## Line Chart: Accuracy vs. Step for Different Models
### Overview
The image is a line chart comparing the accuracy of three different models (RLVR, RLME, and RLME-NoCheat) over a series of steps. The x-axis represents the step number, and the y-axis represents the accuracy, ranging from 0 to 1. The chart displays the performance of each model as a line, allowing for a visual comparison of their learning curves.
### Components/Axes
* **X-axis:** "Step", ranging from 0 to 150 in increments of 50.

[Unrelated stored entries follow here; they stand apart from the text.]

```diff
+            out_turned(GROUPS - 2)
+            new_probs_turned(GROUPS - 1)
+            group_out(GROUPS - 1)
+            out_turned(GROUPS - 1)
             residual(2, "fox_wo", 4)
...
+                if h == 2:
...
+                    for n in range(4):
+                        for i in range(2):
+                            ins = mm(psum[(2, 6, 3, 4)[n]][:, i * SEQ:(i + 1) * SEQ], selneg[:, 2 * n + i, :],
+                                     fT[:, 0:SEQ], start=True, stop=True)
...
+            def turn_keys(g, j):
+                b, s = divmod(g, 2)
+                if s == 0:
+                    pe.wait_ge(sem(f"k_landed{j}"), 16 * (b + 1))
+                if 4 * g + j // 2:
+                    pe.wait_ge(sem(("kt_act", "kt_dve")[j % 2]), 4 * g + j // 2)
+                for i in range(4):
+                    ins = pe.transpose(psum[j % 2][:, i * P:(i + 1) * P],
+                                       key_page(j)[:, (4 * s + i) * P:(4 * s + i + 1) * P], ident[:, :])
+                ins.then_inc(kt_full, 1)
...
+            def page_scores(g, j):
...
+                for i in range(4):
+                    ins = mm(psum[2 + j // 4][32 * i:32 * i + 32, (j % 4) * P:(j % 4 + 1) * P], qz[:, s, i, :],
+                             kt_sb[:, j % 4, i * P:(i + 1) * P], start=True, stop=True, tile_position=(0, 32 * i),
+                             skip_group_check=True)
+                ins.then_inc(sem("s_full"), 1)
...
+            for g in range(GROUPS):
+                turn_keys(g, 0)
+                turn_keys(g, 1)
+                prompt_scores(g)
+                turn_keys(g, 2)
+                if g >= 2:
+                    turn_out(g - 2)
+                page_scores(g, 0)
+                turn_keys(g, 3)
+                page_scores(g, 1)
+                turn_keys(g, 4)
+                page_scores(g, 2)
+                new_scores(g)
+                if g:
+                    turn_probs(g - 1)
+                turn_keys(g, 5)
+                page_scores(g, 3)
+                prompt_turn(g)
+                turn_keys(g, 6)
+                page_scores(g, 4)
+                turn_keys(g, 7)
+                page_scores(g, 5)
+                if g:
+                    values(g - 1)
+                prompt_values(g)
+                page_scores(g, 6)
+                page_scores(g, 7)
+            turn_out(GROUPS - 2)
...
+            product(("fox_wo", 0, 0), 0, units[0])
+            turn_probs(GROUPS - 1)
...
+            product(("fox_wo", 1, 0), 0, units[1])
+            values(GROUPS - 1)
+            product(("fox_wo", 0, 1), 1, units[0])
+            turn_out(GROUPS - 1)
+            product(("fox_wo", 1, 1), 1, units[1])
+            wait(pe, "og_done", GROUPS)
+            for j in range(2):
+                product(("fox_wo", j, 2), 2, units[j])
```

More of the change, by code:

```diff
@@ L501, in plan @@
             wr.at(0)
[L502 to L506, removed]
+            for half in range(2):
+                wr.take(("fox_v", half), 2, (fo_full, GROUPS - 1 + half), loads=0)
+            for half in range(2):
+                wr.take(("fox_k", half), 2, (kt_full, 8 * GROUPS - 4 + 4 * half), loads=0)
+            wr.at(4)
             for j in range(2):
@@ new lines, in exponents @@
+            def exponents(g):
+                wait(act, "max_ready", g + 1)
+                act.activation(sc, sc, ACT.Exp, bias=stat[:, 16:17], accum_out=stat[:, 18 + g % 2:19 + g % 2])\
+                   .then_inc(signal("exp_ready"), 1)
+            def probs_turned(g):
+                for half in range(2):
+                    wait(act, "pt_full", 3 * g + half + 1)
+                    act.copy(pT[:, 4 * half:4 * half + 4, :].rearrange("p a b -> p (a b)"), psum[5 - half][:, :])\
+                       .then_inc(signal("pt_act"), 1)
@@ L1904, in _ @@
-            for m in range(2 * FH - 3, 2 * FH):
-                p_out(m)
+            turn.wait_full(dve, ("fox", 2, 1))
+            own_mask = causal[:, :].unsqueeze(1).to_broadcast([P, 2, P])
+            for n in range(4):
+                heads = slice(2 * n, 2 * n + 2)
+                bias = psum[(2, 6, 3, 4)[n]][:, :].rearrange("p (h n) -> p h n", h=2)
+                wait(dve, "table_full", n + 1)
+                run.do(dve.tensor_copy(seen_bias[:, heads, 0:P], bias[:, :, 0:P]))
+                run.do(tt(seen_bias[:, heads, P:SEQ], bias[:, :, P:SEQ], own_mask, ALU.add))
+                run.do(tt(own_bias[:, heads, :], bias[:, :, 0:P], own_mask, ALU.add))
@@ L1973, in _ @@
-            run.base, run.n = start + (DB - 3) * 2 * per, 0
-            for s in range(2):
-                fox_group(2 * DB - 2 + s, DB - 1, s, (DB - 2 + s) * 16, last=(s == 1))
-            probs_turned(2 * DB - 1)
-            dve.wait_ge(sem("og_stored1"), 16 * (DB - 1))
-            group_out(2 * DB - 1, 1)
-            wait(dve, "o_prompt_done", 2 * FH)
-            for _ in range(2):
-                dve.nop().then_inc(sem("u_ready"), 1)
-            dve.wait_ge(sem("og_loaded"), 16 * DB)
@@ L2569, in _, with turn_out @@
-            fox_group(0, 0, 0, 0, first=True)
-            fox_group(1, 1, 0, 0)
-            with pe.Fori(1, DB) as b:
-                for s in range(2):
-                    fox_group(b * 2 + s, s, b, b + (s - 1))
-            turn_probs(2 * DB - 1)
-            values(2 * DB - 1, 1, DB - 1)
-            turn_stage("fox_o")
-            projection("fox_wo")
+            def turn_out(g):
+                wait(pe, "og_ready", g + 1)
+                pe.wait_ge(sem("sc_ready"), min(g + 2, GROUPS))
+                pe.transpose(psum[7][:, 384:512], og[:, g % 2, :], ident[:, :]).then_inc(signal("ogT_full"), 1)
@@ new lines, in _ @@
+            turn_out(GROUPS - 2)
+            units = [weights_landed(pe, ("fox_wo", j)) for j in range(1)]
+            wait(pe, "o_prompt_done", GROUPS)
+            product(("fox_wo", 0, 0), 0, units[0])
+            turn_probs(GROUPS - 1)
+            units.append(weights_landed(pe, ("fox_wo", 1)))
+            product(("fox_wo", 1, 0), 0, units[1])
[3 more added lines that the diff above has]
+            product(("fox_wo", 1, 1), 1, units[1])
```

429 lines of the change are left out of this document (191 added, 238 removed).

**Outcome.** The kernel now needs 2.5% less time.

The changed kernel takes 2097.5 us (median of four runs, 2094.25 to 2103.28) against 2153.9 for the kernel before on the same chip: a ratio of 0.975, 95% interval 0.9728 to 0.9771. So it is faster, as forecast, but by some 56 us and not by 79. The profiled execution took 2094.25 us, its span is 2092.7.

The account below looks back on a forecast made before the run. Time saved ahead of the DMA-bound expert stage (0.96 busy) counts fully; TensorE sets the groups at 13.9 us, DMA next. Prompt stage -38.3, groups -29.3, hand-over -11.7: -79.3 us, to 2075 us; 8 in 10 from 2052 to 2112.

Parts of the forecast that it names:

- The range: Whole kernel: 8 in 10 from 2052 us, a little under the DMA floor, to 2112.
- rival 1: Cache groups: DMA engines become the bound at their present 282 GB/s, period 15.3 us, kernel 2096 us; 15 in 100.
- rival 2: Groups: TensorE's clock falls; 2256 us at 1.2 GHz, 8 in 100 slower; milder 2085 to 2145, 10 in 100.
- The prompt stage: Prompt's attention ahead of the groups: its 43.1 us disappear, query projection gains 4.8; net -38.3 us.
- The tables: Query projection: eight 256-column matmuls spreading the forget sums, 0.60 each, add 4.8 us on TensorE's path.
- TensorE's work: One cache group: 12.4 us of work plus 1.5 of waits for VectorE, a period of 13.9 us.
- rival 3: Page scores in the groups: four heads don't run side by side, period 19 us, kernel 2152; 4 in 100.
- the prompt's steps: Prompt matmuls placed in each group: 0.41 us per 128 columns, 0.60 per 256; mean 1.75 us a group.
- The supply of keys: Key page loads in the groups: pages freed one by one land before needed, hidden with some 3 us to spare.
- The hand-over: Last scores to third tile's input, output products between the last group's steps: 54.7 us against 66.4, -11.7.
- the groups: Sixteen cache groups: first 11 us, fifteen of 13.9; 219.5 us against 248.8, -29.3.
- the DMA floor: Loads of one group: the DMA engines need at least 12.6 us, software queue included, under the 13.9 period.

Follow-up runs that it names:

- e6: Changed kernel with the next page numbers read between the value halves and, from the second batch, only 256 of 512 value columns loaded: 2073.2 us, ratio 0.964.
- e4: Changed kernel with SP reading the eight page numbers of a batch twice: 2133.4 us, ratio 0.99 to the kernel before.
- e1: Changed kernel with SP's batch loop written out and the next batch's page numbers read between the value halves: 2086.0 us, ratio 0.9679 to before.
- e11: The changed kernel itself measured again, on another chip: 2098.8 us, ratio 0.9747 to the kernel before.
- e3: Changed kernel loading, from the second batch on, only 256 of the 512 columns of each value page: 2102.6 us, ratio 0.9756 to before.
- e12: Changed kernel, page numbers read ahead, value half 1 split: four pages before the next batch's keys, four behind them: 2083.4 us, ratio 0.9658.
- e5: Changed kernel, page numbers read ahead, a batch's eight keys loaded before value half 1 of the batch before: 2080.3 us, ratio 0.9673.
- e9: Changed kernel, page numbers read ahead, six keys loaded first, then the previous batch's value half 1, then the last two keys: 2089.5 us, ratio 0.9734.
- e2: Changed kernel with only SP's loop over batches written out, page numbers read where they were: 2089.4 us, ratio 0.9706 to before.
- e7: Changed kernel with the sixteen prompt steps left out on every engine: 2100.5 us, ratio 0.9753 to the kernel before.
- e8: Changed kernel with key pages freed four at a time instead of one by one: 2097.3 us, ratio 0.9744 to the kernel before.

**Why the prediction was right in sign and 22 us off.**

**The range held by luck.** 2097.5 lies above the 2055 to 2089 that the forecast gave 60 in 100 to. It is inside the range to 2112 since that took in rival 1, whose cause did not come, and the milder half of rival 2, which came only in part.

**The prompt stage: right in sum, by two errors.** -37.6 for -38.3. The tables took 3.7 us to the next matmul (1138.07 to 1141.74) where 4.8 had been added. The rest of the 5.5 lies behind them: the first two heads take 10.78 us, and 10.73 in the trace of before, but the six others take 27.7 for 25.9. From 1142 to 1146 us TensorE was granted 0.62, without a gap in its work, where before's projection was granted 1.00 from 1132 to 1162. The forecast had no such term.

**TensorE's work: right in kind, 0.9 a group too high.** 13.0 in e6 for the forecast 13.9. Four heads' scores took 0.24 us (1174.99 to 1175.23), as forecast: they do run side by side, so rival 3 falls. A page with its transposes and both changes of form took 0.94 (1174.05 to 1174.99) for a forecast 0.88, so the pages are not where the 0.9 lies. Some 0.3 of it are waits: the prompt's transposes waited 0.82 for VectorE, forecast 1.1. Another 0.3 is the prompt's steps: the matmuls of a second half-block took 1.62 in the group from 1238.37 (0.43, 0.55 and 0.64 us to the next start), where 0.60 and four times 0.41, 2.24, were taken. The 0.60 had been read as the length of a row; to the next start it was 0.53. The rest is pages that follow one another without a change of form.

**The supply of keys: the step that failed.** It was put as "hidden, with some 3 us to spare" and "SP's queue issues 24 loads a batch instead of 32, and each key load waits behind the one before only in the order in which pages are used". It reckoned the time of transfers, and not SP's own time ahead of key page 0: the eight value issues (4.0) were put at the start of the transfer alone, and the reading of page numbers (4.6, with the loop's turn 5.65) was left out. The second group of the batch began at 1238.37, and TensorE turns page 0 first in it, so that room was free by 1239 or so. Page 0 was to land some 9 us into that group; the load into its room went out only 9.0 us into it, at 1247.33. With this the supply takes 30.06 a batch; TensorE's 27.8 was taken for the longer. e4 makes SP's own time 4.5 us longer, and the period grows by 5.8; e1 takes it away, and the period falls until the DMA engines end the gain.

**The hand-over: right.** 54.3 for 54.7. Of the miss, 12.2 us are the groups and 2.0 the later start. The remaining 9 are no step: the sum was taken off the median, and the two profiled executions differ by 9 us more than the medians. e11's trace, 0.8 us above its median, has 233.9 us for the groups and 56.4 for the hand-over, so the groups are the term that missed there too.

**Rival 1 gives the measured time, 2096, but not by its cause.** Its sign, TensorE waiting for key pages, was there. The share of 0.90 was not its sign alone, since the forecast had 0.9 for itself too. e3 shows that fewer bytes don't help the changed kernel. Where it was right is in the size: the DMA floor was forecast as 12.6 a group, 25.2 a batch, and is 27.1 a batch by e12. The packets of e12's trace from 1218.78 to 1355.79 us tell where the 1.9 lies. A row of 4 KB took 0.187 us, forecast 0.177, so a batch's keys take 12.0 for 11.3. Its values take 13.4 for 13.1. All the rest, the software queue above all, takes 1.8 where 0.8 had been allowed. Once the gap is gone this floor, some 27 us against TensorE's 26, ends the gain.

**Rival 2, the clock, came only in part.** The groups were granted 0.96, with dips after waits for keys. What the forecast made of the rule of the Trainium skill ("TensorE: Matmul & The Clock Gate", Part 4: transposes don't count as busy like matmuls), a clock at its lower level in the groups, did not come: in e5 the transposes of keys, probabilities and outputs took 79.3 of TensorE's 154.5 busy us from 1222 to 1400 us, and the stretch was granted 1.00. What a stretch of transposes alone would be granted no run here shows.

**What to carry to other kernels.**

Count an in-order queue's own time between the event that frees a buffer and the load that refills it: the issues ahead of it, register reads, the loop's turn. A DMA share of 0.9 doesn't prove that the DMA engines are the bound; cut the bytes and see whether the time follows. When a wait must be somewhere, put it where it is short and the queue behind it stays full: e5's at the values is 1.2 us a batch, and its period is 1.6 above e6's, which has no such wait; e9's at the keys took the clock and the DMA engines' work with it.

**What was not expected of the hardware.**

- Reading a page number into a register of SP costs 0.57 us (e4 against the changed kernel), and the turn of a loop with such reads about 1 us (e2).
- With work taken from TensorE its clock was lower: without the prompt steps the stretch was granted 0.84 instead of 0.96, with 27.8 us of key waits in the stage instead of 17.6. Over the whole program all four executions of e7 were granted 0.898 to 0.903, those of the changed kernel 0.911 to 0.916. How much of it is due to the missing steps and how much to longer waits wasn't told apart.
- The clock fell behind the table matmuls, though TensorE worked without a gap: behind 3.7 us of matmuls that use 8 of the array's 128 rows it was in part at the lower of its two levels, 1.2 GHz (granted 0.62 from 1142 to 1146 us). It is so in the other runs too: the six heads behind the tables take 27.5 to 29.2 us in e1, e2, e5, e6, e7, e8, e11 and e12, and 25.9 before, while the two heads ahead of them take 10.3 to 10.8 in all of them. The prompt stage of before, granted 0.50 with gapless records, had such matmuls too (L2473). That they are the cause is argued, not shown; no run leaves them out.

* **Y-axis:** "Accuracy", ranging from 0 to 1 in increments of 0.2.
* **Legend:** Located in the top-left corner of the chart.
* **RLVR:** Represented by a gray dotted line.
* **RLME:** Represented by a solid blue line.
* **RLME-NoCheat:** Represented by a dashed green line.
### Detailed Analysis
* **RLVR (Gray Dotted Line):**
* Starts at approximately 0.12 accuracy at step 0.
* Increases to approximately 0.32 accuracy around step 30.
* Gradually decreases to approximately 0.02 accuracy by step 150.
* Trend: Initially increases, then steadily declines.
* **RLME (Solid Blue Line):**
* Starts at approximately 0.13 accuracy at step 0.
* Increases to approximately 0.40 accuracy around step 30.
* Decreases to approximately 0.03 accuracy by step 150.
* Trend: Initially increases, then steadily declines.
* **RLME-NoCheat (Dashed Green Line):**
* Starts at approximately 0.30 accuracy at step 0.
* Increases to approximately 0.45 accuracy around step 30.
* Experiences a sharp increase in accuracy around step 80.
* Fluctuates between approximately 0.70 and 0.90 accuracy from step 100 to step 160.
* Trend: Initially increases, then shows a significant and sustained increase.
### Key Observations
* RLME-NoCheat consistently outperforms RLVR and RLME after approximately step 80.
* RLVR and RLME show a similar trend of initial increase followed by a decline in accuracy.
* RLME-NoCheat exhibits a significant jump in accuracy around step 80, suggesting a change in learning dynamics.
### Interpretation
The chart illustrates the learning performance of three different models. RLME-NoCheat demonstrates a clear advantage, achieving significantly higher accuracy compared to RLVR and RLME, especially after a certain number of steps. The decline in accuracy for RLVR and RLME suggests that these models may be overfitting or failing to generalize effectively as the number of steps increases. The "NoCheat" aspect of RLME-NoCheat likely contributes to its superior performance, possibly by preventing the model from exploiting unintended shortcuts or biases in the training data. The jump in accuracy around step 80 for RLME-NoCheat could indicate a critical point in its learning process, where it begins to leverage learned features more effectively.